J’ai le plaisir de vous adresser deux Dvar Thora sur la paracha de la semaine consacrés à la

Bar mitsva de David ghouzi.

Dans le but de diffuser encore et toujours le message éternel de la Thora, nous envoyons ce Dvar Thora à des milliers de personnes francophones dans le monde, via Internet.

Cette année, notre Institution a emménagé dans un nouveau bâtiment, qui porte dorénavant le nom de BEIT YEHOUDA VEHANA au nom de la famille qui a contribué au financement de cette acquisition ; notre reconnaissance est infinie tant pour cette famille que pour tous nos généreux donateurs et amis.

Le bâtiment est situé face au Mont HERZL et nous serons toujours heureux de pouvoir vous y accueillir avec les 18 enseignants, les 10 avrehim et les 153 étudiants.

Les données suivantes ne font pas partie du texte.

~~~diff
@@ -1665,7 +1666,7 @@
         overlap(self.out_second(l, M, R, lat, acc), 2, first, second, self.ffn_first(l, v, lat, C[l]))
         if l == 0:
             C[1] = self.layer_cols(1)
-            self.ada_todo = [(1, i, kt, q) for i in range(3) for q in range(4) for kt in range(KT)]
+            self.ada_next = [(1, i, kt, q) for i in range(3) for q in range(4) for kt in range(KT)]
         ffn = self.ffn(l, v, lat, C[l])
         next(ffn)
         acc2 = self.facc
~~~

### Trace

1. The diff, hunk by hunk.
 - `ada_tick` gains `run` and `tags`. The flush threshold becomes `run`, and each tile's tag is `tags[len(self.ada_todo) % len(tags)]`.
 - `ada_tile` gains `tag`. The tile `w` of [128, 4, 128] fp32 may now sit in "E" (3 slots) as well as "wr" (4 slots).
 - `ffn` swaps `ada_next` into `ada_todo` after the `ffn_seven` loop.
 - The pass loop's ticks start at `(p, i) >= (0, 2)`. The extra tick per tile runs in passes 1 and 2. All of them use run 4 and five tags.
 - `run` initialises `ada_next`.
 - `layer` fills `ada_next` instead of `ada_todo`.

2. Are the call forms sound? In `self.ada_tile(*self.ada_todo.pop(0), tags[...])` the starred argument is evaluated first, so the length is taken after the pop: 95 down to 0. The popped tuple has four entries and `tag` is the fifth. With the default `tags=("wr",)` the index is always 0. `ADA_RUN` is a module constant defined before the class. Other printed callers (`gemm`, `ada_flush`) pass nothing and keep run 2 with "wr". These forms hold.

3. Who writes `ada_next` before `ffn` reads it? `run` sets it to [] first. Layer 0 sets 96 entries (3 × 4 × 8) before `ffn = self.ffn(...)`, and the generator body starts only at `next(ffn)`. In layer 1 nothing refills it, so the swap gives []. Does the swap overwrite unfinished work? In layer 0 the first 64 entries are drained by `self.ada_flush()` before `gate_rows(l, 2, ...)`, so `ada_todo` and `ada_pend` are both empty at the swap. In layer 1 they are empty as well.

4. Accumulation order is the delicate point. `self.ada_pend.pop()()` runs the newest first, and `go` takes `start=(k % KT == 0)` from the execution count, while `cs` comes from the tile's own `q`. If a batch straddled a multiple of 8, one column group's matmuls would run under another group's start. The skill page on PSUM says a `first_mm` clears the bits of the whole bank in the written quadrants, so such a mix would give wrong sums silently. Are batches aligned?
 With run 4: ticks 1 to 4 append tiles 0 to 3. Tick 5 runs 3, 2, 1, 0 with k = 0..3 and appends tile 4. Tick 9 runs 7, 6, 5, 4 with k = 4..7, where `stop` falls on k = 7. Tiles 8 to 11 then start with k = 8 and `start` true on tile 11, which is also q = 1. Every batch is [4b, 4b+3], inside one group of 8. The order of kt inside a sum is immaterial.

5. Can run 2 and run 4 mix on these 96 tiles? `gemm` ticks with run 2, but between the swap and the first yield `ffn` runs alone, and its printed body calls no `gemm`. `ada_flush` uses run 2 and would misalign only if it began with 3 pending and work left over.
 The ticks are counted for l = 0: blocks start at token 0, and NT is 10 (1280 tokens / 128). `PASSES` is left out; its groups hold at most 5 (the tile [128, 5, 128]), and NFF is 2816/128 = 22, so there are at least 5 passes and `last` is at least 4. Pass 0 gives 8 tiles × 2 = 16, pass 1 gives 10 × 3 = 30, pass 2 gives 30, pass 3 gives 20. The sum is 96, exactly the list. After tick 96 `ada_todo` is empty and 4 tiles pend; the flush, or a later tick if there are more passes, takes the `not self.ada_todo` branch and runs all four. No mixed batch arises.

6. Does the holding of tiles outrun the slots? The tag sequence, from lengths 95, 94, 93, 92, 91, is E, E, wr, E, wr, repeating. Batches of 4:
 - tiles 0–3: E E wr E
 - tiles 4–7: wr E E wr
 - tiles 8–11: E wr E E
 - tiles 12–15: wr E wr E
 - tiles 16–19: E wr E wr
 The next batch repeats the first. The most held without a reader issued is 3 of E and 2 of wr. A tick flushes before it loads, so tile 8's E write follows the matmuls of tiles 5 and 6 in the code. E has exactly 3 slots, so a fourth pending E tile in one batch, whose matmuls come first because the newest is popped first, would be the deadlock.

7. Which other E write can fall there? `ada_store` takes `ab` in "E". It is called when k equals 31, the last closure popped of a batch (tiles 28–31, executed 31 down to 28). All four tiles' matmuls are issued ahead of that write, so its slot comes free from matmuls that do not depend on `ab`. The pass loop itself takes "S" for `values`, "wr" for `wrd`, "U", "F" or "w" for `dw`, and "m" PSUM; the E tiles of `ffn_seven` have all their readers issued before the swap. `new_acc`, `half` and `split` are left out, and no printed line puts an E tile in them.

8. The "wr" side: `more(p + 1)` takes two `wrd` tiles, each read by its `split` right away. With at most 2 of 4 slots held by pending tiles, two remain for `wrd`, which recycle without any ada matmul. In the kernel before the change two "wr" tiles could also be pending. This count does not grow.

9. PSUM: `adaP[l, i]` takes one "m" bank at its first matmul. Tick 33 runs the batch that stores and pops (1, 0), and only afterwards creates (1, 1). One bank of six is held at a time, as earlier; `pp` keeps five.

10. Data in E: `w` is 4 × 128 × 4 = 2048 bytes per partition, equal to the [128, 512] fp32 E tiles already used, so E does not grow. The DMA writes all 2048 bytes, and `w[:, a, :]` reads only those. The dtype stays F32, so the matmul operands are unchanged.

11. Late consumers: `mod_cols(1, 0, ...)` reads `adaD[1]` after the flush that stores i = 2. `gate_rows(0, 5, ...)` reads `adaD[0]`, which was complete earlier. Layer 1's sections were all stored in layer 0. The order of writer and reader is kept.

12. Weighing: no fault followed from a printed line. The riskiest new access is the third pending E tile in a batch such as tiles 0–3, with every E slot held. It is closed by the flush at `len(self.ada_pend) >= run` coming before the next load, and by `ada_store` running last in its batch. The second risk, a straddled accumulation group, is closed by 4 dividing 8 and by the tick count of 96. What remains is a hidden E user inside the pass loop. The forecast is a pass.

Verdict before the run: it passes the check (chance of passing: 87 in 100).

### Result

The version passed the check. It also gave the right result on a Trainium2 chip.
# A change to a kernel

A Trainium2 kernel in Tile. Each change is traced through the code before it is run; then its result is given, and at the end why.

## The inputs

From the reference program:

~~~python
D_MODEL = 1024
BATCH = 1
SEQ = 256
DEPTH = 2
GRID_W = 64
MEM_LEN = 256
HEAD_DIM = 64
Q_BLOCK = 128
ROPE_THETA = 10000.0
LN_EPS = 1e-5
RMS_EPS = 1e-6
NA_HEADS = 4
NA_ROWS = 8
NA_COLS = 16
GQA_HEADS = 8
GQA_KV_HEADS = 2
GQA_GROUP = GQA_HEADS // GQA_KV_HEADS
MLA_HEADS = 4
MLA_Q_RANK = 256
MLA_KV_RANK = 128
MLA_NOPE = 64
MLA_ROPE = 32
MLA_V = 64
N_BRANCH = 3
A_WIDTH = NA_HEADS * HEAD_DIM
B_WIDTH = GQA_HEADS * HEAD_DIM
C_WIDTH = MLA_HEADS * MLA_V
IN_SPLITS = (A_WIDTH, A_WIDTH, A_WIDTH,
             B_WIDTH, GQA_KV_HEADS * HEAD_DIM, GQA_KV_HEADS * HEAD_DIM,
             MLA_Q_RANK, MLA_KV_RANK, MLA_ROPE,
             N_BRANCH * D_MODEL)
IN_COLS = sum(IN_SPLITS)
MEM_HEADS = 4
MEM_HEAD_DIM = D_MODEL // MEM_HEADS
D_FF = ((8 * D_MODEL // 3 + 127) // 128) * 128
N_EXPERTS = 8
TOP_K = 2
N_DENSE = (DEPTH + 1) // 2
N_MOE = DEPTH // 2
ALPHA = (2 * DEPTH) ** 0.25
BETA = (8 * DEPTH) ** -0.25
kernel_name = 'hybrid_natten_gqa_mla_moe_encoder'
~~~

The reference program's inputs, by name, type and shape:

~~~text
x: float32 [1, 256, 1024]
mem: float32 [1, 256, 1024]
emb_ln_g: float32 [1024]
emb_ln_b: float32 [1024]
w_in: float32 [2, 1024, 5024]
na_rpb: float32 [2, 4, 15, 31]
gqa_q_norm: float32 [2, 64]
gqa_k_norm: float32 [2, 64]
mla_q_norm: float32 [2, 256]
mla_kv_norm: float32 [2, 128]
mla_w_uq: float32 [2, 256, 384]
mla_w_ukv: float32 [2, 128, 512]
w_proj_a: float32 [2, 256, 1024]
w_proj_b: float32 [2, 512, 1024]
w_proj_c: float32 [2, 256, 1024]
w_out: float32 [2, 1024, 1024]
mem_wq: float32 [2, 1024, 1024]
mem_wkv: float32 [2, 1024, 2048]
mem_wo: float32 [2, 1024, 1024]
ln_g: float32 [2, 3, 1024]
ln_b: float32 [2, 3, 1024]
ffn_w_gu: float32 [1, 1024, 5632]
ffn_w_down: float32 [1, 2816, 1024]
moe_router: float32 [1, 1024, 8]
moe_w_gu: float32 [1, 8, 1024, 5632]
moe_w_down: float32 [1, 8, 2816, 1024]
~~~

Pour visualiser les photos et le film d'inauguration du bâtiment à Jérusalem vous pouvez cliquer sur le lien suivant :

http://www.daathaim.org/evenement/index.php

Ce Dvar Thora est écrit pour la guérison (refoua chelema) du fils de

Rav Eliahou Elkaïm,

‘Haïm Yéhouda ben Mazaltov

Ici, à Jérusalem, ville éternelle, symbole de la pérennité du peuple juif, nous prions et agissons pour la Délivrance et la paix.

Avec notre plus cordial Chabbat Chalom et Hodech Tov,

Rav Chalom Bettan


Réflexion cartésienne et dimension surnaturelle

Par le Rav Eliahou Elkaïm

Dans la paracha de cette semaine, il est question d’événements surnaturels. Quelle est la position de la Thora face à tout ce qui touche au magique, à la sorcellerie, à une dimension fantastique ?

Moïse, pour prouver qu’il est envoyé par D.ieu, fait des miracles devant Pharaon et ses magiciens : son bâton se transforme en serpent puis reprend sa forme initiale, sa main devient lépreuse puis guérit miraculeusement, enfin il envoie la première plaie, celle du sang.

Rachi, qui rapporte le Talmud (Ménahot p. 85), explique que la réaction de Pharaon et de sa suite fut de montrer que les magiciens d’Egypte étaient eux aussi capables d’effectuer de telles prouesses.

Et Pharaon ajoute : « Tu introduis de la paille dans un silo », métaphore pour indiquer à Moïse qu’il perd son temps, tentant d’impressionner des spécialistes en la matière ! Et en effet, l’Egypte était à l’époque, à la pointe des domaines de magie, sorcellerie et autres sciences surnaturelles.

Finalement, ce n’est qu’avec la troisième plaie (la vermine), un prodige qu’ils n’arrivèrent pas à égaler, que les magiciens égyptiens reconnurent la main divine : « Les devins dirent à Pharaon : Le doigt de D.ieu est là ! Mais le cœur de Pharaon persista et il ne les écouta point, comme l’avait dit l’Eternel. » (Exode 8 ; 15)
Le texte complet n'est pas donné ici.